## [YOUR OBJECTIVE]
Your answer should consist of the lines in the data below that contain "Fori".

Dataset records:
- Opening Delimiter -

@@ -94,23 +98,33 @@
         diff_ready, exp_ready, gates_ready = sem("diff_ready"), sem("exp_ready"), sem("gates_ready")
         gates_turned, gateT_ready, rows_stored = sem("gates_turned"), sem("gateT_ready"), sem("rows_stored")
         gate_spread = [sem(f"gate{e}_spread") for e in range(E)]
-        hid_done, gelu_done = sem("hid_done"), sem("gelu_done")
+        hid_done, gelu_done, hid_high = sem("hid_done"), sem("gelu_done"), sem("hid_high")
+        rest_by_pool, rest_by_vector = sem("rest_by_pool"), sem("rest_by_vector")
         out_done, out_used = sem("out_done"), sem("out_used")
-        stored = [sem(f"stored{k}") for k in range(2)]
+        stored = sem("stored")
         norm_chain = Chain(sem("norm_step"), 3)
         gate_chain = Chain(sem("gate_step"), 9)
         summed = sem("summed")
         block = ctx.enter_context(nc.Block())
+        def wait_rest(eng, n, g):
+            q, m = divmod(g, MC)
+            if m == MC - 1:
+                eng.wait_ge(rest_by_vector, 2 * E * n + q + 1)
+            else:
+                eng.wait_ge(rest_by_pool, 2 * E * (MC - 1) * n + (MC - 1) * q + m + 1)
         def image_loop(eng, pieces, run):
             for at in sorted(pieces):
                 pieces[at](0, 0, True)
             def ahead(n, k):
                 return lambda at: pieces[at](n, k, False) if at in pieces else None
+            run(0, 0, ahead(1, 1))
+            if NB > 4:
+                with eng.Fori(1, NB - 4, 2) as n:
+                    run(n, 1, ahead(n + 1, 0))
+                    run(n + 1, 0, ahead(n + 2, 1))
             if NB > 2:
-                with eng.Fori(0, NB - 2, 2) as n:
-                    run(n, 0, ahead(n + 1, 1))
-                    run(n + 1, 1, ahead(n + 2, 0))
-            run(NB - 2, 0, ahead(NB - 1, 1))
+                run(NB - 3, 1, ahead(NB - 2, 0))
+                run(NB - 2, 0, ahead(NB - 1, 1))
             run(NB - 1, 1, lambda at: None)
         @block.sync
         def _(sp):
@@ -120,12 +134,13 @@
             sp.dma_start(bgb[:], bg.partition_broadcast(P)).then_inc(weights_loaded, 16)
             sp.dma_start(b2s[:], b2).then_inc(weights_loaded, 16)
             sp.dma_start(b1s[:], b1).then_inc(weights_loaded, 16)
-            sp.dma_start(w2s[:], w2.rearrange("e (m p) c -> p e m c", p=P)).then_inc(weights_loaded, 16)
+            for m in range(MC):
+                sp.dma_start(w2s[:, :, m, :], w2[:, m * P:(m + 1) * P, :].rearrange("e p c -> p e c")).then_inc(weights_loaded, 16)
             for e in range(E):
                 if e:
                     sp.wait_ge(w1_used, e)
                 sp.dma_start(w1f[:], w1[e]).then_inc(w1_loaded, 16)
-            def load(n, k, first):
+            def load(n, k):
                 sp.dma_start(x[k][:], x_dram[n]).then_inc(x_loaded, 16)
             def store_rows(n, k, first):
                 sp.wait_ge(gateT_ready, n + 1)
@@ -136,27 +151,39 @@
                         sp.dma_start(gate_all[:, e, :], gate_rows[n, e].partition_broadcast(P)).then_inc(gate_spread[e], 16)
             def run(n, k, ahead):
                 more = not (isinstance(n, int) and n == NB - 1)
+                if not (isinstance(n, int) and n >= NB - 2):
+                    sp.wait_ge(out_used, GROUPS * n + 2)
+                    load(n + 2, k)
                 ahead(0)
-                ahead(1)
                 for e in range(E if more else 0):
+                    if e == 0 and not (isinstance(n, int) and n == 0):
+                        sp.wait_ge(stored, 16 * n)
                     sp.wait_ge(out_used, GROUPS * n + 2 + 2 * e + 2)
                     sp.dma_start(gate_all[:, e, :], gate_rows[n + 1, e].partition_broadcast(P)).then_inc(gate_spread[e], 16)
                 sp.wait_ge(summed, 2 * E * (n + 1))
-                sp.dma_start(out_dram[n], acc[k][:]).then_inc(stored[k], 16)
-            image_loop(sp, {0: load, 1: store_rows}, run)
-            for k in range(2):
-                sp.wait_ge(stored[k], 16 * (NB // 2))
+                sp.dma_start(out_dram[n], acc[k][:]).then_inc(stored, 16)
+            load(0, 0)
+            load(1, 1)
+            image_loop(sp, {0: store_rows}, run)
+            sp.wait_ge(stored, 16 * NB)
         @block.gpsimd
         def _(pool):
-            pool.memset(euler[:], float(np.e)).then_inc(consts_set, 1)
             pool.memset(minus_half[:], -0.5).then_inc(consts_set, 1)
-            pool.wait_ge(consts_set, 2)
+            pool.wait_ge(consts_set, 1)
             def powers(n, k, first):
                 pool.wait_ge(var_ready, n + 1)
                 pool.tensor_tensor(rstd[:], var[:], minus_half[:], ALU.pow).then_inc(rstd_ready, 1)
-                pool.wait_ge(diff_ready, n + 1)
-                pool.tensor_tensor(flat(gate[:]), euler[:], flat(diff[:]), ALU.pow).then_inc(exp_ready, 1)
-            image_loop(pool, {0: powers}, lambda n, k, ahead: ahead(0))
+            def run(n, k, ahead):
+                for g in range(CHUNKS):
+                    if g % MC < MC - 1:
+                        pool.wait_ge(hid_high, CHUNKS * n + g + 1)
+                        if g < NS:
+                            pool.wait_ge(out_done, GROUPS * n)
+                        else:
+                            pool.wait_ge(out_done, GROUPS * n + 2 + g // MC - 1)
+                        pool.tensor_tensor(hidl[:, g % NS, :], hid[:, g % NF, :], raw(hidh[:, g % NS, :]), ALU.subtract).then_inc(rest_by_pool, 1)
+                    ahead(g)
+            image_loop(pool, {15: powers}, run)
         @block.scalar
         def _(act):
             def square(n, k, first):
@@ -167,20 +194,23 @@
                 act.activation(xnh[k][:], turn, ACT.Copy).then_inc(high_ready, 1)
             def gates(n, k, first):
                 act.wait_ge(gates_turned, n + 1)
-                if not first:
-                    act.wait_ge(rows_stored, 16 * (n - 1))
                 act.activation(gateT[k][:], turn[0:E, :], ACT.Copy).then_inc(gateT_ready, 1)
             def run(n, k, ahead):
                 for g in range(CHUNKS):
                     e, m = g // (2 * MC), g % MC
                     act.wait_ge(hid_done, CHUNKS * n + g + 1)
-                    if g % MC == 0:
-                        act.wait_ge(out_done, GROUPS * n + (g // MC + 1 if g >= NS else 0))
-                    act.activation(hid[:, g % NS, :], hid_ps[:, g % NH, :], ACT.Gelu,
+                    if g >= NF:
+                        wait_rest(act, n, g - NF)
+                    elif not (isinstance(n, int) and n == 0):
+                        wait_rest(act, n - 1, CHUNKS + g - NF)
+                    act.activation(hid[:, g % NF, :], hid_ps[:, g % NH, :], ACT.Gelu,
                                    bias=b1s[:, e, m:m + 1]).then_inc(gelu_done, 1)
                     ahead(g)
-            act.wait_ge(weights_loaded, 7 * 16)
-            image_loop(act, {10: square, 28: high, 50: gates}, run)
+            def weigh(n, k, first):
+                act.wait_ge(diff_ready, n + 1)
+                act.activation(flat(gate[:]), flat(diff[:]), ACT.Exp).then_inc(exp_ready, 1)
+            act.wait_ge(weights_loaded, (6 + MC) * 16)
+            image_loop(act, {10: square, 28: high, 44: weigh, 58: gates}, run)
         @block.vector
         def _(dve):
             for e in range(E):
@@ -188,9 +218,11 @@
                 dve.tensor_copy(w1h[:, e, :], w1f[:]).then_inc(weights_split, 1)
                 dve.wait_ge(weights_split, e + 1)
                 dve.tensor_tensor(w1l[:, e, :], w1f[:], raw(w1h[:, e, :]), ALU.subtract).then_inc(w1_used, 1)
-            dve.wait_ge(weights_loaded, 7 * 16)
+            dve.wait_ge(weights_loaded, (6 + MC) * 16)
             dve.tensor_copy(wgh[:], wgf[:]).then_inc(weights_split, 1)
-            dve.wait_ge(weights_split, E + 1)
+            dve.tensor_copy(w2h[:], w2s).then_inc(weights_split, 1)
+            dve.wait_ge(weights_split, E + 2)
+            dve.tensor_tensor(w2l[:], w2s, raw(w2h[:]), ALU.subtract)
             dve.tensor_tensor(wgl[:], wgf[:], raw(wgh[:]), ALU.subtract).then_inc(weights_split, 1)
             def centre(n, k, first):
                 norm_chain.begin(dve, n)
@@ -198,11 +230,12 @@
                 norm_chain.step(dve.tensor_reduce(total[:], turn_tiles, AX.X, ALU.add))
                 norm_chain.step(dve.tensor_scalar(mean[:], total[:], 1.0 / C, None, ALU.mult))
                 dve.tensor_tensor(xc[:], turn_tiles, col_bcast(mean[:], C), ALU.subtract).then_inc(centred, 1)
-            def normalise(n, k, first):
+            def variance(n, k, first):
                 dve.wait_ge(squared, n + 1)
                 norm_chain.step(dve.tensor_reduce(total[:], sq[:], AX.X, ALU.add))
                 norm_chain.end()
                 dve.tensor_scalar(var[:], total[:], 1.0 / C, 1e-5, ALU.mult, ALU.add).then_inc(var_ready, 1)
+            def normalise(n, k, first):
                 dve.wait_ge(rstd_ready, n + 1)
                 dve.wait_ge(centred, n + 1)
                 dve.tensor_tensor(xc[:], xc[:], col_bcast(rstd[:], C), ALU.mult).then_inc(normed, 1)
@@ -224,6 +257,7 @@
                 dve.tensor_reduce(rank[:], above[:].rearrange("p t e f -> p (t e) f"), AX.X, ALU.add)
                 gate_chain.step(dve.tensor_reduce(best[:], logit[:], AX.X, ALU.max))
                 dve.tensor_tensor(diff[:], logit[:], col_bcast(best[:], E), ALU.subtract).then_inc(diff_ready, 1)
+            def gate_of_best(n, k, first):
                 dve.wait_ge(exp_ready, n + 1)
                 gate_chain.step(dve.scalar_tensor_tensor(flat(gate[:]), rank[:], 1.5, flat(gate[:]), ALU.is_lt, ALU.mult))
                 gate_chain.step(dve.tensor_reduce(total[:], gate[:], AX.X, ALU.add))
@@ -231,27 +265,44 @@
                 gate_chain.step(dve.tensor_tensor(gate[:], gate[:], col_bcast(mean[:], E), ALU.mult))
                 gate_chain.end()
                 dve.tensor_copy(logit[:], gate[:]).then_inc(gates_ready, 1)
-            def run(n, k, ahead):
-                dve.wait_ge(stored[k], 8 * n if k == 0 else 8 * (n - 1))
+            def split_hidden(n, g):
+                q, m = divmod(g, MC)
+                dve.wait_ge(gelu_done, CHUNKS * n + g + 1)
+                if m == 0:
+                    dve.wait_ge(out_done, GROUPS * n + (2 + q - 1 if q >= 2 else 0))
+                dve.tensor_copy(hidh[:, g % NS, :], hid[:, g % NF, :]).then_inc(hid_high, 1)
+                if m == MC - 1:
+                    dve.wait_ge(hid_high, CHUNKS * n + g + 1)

- Closing Delimiter -

## [ANSWER FOR THE TASK]
+                with eng.Fori(1, NB - 4, 2) as n:
-                with eng.Fori(0, NB - 2, 2) as n:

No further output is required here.